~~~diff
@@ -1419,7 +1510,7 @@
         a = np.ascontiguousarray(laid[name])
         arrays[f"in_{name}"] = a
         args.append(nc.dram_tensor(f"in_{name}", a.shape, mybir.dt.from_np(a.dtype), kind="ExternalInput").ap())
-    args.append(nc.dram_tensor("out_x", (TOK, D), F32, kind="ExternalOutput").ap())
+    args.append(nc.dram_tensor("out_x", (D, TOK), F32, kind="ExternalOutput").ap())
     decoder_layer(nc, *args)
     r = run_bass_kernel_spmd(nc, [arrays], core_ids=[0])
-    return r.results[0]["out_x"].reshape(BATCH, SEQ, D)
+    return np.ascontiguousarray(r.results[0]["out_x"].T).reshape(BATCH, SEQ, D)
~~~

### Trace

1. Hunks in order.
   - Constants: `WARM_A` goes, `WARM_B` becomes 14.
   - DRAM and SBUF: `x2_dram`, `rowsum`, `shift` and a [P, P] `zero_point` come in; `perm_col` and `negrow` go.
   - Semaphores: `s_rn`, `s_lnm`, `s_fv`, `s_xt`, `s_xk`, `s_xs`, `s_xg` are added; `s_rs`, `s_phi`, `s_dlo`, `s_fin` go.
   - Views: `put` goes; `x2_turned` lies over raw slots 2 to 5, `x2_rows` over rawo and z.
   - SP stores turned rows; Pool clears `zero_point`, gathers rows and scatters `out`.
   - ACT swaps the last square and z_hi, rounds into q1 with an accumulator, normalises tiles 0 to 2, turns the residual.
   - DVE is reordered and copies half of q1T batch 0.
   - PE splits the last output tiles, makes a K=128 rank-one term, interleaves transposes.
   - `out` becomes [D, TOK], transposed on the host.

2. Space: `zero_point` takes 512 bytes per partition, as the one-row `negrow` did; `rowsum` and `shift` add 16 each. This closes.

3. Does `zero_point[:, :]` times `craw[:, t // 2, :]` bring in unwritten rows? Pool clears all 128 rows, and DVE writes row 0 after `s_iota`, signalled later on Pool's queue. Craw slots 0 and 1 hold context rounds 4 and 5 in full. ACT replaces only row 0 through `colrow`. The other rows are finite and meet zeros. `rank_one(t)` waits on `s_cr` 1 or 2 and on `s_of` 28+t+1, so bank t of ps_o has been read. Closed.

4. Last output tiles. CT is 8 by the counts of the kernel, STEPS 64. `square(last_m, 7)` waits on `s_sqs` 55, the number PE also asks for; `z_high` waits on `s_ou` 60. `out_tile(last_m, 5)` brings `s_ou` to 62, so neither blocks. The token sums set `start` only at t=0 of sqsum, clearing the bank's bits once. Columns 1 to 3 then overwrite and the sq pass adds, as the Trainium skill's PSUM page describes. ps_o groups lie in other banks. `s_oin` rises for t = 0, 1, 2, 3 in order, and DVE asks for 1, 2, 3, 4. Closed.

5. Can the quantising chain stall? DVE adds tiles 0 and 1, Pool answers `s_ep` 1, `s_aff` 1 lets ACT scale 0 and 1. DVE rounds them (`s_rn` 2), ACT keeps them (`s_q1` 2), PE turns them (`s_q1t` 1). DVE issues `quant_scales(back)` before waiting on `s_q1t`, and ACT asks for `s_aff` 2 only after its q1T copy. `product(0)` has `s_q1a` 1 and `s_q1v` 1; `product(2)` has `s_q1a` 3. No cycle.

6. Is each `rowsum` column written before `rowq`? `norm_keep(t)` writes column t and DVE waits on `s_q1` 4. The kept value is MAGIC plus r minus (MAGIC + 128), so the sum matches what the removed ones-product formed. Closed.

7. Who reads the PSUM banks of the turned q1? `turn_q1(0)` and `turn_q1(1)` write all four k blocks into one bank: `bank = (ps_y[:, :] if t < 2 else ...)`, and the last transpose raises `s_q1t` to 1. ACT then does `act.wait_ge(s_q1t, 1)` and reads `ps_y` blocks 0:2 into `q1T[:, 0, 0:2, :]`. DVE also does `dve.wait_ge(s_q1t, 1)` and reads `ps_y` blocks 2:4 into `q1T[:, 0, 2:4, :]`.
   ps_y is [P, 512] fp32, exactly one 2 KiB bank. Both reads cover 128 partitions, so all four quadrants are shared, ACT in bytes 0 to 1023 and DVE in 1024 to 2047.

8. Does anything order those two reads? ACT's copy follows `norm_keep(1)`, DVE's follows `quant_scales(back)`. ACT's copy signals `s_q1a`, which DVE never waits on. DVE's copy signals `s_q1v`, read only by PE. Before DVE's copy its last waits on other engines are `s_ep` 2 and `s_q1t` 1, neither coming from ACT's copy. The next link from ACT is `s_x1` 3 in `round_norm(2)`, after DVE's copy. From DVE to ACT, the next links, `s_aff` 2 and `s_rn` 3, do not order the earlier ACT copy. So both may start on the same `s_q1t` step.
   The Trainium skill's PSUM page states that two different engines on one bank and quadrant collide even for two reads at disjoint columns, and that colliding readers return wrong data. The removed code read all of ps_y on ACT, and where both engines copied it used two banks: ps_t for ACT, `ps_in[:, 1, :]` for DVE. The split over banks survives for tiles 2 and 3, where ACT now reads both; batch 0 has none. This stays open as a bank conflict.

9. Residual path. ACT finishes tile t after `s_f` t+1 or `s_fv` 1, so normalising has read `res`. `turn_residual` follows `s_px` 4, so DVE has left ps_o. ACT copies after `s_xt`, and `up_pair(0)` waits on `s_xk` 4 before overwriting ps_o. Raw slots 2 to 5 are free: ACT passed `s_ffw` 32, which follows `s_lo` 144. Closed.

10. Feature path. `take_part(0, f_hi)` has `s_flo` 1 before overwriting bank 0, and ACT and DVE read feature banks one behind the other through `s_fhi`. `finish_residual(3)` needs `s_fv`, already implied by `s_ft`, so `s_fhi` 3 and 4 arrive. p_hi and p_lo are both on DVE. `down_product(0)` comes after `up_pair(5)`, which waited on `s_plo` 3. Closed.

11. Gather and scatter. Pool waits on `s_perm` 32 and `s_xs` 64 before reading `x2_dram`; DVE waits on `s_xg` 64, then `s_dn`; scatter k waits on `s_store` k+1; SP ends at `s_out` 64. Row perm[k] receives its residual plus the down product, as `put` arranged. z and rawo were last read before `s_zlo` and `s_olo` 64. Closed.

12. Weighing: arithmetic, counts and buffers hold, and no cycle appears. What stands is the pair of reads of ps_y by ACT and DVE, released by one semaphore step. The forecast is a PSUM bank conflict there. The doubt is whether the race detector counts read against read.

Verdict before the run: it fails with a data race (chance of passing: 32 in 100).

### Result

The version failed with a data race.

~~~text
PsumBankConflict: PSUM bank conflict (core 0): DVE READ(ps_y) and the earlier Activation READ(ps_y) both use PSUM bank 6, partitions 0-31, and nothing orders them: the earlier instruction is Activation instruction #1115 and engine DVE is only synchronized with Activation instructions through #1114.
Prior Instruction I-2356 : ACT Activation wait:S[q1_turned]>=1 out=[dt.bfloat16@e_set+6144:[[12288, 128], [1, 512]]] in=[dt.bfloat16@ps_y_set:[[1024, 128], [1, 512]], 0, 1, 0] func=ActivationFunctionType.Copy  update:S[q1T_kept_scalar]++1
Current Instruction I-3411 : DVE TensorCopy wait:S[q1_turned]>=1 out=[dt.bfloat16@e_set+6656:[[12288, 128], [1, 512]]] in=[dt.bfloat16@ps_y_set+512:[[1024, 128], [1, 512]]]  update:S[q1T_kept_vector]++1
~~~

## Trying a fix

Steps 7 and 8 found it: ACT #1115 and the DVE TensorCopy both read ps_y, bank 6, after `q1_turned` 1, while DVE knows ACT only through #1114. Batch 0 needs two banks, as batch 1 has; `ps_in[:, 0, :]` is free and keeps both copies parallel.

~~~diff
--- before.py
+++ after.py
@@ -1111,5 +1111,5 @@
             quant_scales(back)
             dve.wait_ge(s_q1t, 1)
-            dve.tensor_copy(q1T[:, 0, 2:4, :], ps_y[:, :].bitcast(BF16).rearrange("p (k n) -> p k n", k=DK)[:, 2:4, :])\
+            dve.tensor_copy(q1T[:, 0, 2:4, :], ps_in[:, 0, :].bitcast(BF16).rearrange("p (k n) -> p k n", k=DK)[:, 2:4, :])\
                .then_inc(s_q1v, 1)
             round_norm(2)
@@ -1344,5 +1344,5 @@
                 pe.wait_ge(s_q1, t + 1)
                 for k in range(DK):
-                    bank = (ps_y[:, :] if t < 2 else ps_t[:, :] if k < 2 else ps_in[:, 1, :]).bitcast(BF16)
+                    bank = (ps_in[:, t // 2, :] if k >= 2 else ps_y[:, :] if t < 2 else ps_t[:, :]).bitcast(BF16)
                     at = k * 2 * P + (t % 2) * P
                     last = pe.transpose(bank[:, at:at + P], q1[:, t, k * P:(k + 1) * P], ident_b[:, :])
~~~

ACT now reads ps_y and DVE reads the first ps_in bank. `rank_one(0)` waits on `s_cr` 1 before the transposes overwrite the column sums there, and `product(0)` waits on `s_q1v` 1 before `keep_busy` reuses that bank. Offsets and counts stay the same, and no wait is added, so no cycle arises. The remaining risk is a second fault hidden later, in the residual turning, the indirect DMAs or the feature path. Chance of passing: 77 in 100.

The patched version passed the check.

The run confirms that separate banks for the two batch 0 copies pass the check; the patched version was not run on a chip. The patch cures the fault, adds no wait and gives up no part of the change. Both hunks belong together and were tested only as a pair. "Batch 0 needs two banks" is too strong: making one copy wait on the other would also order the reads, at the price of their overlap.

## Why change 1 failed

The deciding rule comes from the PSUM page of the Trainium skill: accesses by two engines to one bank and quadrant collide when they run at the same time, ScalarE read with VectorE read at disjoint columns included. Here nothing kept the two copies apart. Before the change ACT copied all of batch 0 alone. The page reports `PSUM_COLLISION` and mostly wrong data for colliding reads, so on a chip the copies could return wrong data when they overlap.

- - - - -

--- WORK REQUEST ---
Tally up the lines holding the string "shift" in the data above, and respond with nothing but the number.

--- COMPLETED TASK ---
2